* Data supplied:

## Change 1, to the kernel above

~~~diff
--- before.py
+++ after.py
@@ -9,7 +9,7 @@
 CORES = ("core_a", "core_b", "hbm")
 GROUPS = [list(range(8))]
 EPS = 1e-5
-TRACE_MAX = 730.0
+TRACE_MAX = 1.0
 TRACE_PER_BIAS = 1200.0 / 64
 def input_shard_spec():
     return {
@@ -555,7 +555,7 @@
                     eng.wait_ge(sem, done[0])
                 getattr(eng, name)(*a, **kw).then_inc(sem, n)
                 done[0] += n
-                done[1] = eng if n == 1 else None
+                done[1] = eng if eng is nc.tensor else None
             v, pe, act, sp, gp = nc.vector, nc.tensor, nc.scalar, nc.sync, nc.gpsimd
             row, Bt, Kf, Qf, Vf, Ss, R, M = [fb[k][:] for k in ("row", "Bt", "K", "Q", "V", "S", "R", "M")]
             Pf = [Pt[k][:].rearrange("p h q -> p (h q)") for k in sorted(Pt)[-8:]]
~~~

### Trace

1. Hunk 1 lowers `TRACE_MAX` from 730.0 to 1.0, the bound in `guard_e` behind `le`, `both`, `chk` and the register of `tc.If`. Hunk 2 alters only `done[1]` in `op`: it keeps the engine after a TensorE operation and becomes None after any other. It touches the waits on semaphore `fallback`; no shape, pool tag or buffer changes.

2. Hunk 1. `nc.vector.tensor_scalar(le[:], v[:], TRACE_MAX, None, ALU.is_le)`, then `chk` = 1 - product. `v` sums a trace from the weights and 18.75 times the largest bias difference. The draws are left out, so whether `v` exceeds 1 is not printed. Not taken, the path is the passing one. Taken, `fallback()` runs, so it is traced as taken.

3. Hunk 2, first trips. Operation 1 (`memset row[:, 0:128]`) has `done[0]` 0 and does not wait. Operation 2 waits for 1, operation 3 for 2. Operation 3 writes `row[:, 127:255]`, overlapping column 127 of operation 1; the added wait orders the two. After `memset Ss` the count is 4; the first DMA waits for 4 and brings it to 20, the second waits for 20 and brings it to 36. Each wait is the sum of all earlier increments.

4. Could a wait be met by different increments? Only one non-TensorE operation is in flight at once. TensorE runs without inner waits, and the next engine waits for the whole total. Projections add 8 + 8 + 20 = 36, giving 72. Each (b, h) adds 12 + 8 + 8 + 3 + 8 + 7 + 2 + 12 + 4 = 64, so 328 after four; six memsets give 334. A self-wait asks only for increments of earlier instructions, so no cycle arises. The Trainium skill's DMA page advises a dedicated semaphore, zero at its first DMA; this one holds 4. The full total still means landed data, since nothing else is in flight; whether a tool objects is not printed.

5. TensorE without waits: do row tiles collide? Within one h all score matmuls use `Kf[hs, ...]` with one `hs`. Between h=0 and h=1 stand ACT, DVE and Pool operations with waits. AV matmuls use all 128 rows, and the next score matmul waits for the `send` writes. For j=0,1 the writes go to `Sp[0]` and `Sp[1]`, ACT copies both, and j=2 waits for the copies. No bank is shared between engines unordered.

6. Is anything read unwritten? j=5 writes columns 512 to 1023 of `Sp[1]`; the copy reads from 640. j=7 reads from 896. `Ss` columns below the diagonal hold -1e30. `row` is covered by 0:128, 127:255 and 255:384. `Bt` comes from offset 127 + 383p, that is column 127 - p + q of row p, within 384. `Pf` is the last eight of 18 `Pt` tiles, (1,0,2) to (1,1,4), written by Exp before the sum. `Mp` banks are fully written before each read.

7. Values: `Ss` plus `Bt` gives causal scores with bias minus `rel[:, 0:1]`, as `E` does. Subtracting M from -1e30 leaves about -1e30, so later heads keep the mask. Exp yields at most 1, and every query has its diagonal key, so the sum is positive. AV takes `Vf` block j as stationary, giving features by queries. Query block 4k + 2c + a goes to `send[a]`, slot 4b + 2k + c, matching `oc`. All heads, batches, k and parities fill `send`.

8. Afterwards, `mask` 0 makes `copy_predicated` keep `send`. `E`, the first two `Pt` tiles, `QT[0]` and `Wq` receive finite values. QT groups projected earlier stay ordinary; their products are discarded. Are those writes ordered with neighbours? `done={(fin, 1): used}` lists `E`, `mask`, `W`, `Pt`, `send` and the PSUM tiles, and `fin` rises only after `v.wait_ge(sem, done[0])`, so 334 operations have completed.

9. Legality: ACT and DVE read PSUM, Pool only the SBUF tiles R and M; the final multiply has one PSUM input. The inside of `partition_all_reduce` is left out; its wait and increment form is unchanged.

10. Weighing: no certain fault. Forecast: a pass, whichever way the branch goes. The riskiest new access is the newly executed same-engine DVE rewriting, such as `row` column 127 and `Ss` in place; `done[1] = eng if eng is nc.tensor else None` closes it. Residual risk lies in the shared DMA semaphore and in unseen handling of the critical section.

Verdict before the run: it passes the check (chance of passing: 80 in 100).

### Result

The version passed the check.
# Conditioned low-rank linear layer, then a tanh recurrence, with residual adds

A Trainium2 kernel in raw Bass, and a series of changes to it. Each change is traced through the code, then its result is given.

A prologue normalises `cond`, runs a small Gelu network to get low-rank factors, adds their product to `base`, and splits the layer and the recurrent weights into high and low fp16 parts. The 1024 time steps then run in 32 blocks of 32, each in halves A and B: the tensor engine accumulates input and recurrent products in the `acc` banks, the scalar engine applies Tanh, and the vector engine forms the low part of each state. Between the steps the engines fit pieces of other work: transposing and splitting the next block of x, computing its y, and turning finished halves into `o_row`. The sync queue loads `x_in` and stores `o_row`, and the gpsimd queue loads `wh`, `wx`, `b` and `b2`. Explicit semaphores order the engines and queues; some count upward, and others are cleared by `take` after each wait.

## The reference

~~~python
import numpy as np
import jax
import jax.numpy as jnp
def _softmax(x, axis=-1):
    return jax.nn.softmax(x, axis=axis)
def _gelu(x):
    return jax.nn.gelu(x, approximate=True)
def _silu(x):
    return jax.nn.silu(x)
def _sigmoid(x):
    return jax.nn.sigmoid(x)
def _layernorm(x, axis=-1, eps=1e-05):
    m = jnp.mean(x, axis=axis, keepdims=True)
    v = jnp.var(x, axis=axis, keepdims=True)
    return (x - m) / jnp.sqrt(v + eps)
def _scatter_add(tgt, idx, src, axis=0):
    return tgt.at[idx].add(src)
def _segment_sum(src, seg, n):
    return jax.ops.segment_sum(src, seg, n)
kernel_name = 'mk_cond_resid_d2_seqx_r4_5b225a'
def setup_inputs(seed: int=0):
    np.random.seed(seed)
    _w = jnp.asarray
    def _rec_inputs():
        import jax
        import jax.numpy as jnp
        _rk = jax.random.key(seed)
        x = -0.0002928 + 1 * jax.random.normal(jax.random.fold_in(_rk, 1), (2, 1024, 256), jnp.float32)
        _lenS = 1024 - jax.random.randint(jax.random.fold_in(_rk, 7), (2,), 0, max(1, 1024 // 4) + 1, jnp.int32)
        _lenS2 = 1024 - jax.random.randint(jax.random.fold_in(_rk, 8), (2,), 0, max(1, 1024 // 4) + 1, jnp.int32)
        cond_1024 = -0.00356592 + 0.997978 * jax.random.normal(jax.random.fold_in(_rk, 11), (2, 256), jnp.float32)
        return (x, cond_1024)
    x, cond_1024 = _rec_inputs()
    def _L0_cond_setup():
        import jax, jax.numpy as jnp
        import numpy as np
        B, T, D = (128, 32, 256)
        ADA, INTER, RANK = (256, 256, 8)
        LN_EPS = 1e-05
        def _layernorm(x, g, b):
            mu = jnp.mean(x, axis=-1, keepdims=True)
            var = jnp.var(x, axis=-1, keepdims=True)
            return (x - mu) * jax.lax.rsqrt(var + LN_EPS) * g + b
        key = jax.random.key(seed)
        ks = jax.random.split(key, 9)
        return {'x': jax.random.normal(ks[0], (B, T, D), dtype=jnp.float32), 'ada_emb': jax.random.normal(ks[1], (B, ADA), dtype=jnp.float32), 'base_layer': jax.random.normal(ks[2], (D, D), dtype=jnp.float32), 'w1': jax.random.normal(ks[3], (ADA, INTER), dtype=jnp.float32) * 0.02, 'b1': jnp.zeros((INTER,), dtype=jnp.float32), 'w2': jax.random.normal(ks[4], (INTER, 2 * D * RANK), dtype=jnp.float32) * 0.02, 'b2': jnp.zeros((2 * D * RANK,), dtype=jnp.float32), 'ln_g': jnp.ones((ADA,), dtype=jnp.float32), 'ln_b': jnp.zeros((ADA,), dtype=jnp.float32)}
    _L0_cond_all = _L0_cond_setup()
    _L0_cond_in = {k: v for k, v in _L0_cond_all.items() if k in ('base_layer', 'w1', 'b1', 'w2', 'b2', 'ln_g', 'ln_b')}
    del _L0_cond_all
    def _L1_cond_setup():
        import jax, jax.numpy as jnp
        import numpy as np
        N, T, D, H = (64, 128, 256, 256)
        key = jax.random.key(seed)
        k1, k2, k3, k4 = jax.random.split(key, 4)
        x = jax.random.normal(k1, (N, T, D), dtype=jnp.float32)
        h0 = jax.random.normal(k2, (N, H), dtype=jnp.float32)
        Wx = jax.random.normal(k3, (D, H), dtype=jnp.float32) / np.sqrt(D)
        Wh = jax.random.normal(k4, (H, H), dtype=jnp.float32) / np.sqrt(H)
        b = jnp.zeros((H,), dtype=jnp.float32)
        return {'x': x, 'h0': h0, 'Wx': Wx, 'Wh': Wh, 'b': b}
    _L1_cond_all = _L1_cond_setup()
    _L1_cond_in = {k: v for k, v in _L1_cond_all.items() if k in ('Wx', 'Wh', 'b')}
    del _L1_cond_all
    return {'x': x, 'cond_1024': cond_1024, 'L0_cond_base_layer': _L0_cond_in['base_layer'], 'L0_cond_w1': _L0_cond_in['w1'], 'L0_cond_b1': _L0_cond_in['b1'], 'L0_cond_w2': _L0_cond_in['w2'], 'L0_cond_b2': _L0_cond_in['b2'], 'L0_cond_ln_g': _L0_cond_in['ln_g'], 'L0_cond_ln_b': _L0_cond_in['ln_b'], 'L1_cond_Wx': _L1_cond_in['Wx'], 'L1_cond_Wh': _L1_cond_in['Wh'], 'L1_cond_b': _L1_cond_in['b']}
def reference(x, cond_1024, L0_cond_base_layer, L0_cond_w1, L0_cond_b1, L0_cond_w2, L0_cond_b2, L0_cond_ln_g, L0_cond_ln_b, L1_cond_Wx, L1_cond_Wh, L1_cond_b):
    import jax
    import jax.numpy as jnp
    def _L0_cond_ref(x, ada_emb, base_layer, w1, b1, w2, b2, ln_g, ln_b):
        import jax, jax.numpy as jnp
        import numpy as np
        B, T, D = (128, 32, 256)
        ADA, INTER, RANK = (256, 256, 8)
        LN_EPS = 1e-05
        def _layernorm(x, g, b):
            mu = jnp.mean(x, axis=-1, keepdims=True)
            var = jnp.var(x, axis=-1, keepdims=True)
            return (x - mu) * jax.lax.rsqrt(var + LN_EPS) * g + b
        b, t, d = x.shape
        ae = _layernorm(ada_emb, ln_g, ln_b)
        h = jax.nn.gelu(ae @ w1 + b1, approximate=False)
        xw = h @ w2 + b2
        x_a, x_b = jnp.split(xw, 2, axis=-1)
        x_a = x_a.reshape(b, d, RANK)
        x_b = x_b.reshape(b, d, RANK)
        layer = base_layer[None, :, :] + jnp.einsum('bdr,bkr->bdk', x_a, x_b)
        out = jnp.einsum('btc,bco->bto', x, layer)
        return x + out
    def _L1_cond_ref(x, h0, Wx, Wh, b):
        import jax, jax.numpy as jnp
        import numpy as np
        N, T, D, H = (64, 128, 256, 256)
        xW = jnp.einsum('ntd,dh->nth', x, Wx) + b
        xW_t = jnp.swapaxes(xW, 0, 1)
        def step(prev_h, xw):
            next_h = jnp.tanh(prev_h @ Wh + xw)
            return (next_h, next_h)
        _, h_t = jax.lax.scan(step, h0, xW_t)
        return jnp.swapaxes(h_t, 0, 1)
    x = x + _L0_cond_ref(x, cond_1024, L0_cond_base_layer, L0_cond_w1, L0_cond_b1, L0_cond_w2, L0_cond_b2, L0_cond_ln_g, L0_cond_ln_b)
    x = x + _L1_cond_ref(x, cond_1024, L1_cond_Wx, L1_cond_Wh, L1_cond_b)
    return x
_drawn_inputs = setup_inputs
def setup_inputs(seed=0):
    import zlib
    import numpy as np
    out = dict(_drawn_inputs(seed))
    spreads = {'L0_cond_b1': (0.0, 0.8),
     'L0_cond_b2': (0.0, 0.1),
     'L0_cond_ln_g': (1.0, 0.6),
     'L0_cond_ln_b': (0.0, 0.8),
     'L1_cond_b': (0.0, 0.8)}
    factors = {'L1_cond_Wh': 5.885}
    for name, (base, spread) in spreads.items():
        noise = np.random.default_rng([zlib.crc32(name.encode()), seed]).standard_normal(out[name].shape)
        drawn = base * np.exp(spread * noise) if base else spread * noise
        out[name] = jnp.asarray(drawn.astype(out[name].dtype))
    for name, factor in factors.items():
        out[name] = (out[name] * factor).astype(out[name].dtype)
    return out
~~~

* Work item:
Find all the lines with "asarray" in the data and copy them.

* Exercise result:
    _w = jnp.asarray
        out[name] = jnp.asarray(drawn.astype(out[name].dtype))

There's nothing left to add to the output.